Today, 3 years have passed since I have never communicated with my son - lawyers say in one voice that it is almost useless to oblige the mother to provide communication to the court - if she ignores the decision, she will not get anything, and her son will be even more injured .

Now, mothers, imagine that your child declares to you that you are no longer my mother. Puts the phone down. Do not break into the apartment. Do not kill the same former spouse. That's how I live, I have not heard my son for 3 years and I don’t see it. Only from mutual friends find out how he and that.

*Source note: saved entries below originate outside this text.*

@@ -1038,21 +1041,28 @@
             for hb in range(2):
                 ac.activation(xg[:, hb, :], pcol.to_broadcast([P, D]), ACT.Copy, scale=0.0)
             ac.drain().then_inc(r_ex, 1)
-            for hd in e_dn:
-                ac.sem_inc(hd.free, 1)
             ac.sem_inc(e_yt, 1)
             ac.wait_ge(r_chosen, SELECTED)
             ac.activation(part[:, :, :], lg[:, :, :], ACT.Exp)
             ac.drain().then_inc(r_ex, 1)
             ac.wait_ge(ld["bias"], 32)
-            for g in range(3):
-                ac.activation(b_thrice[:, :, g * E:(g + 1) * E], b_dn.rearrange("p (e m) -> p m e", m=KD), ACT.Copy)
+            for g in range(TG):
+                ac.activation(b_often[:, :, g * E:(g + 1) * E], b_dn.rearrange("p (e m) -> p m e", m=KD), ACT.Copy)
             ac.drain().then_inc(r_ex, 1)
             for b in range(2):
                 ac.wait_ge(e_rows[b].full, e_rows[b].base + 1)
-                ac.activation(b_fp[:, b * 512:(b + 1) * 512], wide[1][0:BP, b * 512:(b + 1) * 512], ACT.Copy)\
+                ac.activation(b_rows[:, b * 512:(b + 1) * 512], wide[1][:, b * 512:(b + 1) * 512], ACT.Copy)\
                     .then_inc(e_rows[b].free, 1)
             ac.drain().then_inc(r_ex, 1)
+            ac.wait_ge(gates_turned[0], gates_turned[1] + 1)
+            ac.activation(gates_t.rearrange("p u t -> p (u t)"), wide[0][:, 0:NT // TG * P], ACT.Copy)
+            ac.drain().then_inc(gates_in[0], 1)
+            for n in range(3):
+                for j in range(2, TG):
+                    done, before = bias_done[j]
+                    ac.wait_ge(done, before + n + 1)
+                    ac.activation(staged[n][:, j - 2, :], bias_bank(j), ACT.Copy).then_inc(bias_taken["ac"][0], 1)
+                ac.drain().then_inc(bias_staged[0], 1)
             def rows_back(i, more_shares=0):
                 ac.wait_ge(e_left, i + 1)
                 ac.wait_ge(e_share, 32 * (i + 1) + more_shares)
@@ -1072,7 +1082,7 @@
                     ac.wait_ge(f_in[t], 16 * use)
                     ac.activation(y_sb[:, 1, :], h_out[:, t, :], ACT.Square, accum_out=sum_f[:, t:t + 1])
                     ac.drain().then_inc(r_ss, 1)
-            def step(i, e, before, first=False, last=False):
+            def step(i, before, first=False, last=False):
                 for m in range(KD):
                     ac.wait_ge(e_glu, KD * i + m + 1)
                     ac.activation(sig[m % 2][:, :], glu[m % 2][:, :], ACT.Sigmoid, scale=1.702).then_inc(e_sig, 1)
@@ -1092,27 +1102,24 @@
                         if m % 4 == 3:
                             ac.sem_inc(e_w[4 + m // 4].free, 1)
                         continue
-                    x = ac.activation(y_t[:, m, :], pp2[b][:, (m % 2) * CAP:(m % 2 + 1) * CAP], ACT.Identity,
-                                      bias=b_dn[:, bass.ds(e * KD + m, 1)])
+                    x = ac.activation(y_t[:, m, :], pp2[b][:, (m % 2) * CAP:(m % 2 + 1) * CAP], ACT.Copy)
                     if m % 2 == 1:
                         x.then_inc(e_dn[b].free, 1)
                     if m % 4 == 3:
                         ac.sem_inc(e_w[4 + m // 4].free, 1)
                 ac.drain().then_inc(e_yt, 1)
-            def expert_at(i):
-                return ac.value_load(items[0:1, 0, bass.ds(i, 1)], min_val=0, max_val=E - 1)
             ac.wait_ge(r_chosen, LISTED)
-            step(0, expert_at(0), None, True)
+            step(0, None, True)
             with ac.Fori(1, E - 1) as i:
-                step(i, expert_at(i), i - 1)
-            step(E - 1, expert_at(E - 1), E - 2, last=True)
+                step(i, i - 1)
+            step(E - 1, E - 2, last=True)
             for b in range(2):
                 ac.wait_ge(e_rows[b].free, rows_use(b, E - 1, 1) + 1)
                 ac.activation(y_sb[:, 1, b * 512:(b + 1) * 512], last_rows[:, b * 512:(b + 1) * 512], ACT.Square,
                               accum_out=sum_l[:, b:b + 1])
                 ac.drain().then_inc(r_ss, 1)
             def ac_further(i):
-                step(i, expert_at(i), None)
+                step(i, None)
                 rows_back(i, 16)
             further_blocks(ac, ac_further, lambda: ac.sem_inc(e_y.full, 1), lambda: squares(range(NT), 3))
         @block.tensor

And despite the fact that for 3 years I heard nothing about the spirit, I regularly paid. BUT ONLY 3 MONTHS BACK decided to ENOUGH. Now I will pay a minimum of 8 thousand for Moscow. At least, until the situation changes for the better and normal communication begins. The spouse has 3 apartments, one of which she rents, she does not live in poverty. I see no other way to solve my problem. And until I get the opportunity to communicate with my son on an equal footing, without the participation of the mother, it will be so.

Well, the "country of advice"? Come on, tell me what a bastard I am.